What Made Asia’s Largest Slum a Success Model for Treating COVID-19?
On July 9, 2020, Asia’s biggest and densest slum shocked the world by announcing just one new positive COVID-19 case despite being a cluster and hotspot.
Dharavi is no ordinary slum. It is one of the densest in the world, housing more than a million people. It provided some of the background for the Oscar-winning movie Slumdog Millionaire.
Dharavi contains pockets where as many as 650,000 people are crammed into 2.5 square kilometers. In comparison, New York City has only around 95,605 people for 2.5 square kilometers.
India feared the worst when a cluster outbreak of COVID-19 was reported in Dharavi. It could have become the biggest COVID-19 disaster zone in the world. But by using proactive measures, Dharavi contained the virus.
Media around the world, like the Los Angeles Times, have reported the success. Even the World Health Organization praised Dharavi.
Reports credit the huge turnaround to various factors. Most focused on Dharavi’s use of widespread testing and contact tracing. One is the use of an anti-malarial drug. But they ignored the policy most responsible. Indian doctors used hydroxychloroquine (HCQ) for prophylaxis (preventive) treatment — the same drug the American media have politicized.
Dharavi’s COVID-19 infection rate dropped drastically from April through June. In July, new infections were very low, almost reaching zero on July 9.
Officials have credited this turnaround to “[a] combination of hydroxychloroquine, vitamin D, and zinc tablets along with homeopathic medicines.”
HCQ has been widely used across India to treat early-stage COVID-19. It is also prescribed for prophylaxis among those who have come into contact with people who have tested positive.
In India, HCQ has always been legal. The government’s official COVID-19 task force, the Indian Council of Medical Research (ICMR), highly recommends it for high-risk people like medical practitioners.
The ICMR guidelines recommend prophylactic use of HCQ for the following categories:
- “all asymptomatic healthcare workers involved in containment and treatment of COVID19 and asymptomatic healthcare workers working in non-COVID hospitals/non-COVID areas of COVID hospitals/blocks”;
- “symptomatic frontline workers, such as surveillance workers deployed in containment zones and paramilitary/police personnel involved in COVID-19 related activities”; and
- “symptomatic household contacts of laboratory confirmed cases.”

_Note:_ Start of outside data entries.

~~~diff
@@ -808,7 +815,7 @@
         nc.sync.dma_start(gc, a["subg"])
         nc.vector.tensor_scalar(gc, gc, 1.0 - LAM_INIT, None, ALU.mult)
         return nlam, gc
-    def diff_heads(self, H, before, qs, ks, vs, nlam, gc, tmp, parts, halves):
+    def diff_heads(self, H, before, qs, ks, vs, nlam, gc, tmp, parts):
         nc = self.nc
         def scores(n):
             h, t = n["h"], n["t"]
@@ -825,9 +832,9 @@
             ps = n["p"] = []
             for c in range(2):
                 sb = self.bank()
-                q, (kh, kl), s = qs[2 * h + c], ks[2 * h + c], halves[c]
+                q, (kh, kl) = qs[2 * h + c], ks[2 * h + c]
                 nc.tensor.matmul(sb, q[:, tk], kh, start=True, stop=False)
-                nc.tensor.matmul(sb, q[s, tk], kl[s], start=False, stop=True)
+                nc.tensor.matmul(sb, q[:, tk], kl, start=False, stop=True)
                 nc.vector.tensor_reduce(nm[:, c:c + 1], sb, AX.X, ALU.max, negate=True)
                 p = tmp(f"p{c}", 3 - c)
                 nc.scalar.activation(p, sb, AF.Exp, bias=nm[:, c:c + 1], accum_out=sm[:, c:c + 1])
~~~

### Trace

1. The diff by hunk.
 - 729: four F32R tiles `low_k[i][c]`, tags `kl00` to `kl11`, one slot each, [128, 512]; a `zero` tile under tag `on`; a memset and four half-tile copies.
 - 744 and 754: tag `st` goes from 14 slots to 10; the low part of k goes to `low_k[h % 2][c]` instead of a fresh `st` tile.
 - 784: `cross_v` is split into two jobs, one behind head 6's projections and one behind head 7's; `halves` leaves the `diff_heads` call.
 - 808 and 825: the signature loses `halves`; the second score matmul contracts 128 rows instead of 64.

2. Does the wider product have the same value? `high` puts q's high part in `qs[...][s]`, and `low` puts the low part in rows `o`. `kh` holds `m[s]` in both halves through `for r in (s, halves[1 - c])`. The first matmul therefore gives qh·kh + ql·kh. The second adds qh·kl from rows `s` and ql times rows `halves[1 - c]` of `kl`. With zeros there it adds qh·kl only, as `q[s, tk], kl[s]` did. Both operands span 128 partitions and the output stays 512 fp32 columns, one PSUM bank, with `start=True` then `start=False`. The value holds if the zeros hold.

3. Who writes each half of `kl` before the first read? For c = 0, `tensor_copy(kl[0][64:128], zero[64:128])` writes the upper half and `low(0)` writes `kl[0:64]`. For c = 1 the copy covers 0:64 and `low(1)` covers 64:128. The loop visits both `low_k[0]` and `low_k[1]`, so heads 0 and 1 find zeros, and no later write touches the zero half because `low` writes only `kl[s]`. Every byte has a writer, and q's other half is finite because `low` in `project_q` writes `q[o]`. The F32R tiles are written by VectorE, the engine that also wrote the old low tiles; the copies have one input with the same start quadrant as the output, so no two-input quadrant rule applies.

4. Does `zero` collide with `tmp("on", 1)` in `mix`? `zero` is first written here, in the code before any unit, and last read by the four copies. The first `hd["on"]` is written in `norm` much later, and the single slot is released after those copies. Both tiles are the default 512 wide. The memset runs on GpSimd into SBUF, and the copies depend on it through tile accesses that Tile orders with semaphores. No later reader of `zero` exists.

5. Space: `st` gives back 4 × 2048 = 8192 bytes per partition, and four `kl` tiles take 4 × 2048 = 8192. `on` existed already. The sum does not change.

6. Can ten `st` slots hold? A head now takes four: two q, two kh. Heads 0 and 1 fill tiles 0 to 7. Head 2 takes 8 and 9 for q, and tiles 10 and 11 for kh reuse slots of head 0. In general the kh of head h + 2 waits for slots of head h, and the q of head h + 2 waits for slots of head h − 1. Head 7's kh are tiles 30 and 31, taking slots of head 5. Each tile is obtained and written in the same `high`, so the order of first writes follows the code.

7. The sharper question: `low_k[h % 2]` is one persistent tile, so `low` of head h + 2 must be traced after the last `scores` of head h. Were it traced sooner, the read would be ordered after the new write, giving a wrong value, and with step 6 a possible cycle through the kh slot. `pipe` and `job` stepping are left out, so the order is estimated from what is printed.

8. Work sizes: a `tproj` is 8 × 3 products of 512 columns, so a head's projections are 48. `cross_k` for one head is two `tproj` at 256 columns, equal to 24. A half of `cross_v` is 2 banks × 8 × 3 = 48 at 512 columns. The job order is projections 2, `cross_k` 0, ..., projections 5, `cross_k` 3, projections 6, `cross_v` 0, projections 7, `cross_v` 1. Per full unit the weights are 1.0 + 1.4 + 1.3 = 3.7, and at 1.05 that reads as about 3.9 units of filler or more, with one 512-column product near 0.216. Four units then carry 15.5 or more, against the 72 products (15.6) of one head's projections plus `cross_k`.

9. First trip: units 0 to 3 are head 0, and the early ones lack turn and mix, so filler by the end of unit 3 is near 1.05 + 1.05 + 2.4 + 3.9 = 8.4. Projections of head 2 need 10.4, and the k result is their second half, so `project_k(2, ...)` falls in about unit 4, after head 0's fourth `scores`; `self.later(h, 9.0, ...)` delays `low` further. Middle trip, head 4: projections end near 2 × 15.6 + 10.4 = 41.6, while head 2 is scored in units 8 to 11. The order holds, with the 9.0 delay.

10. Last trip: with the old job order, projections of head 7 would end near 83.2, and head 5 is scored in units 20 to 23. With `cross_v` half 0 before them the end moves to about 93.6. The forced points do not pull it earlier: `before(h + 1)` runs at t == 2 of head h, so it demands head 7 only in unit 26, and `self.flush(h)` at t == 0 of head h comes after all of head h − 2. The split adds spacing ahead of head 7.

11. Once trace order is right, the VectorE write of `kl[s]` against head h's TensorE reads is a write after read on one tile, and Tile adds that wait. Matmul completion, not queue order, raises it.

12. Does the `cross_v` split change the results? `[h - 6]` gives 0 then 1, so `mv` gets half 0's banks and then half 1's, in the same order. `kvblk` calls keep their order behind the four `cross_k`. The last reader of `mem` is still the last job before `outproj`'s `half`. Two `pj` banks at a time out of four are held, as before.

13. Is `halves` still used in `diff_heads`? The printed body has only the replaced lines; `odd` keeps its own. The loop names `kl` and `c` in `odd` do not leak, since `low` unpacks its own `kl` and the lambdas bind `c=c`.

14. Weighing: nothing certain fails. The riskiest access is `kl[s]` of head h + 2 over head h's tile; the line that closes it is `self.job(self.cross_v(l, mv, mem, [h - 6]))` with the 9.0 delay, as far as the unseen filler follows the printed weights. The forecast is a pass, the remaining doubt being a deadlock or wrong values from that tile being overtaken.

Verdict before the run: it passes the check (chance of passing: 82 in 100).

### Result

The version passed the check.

In other words, HCQ is for anyone with the slightest chance of contracting COVID-19.
Not all are on board with its use. When doctors began using HCQ in Dharavi, anti-HCQ advocates approached the Bombay high court. But the court ruled in favor of HCQ:
Now, in a given case, if abiding by the law stricto sensu and waiting for a clinical trial of a drug would result in loss of valuable time for saving a patient and the choice is between the devil and the deep sea, i.e., no other drug except an HCQ sort of a drug, though not clinically tried for treating the disease, is the last option left for a doctor to save the life of such patient, should the doctor fold his hands and leave the patient to the mercy of the Almighty on the ground that the relevant drug has not been registered for use as prophylaxis? The answer, we are minded to hold, should be in the negative.
The court could have informed the challenger about the track record of efficacy of HCQ. ICMR’s observational study of 334 health care workers at AIIMS hospital (10 minutes from my home in Delhi) revealed that 248 who took HCQ prophylaxis had lower incidence of infection than those who didn’t. A similar study in three other hospitals in Delhi had similar results.
There have been only 27,497 COVID-19 deaths in India through July 19. With a population of 1.3 billion, that is an extremely low death rate of 19 per million, or 0.002 percent. (That is much lower than for tuberculosis, which kills 440,000 each year in India.)
The use of HCQ could be one reason why India’s death rate is dramatically lower than that of some European countries, like Spain, with 607 deaths per million, and France, with 461.
The 139,659 deaths reported by the U.S. Centers for Disease Control by July 19 represent a rate about 20 times India’s.
Doctors have shown that HCQ, in combination with zinc and azithromycin, can be very effective in early stages of COVID-19:
Risk stratification-based treatment of COVID-19 outpatients as early as possible after symptom onset with the used triple therapy, including the combination of zinc with low dose hydroxychloroquine, was associated with significantly less hospitalizations and 5 times less all-cause deaths.
HCQ may be saving millions across the globe except in countries where it remains controversial. White House Office of Trade and Manufacturing Policy director Peter Navarro pointed out the same last week:
It’s the politicization of this medicine by the mainstream media and portions of the medical community that somehow made this a battle between President Trump and them and created this undue fear and hysteria over a drug, a medicine that has been used for over 60 years relatively safely and is regularly prescribed to pregnant women if they are going to a malaria zone.
India has exported tons of HCQ to the U.S, Canada, and dozens of other countries in the past few months. Despite having stockpiles, these nations have resisted its use. The American media and bureaucracies should move beyond their obsession with politics and honestly consider HCQ’s efficacy.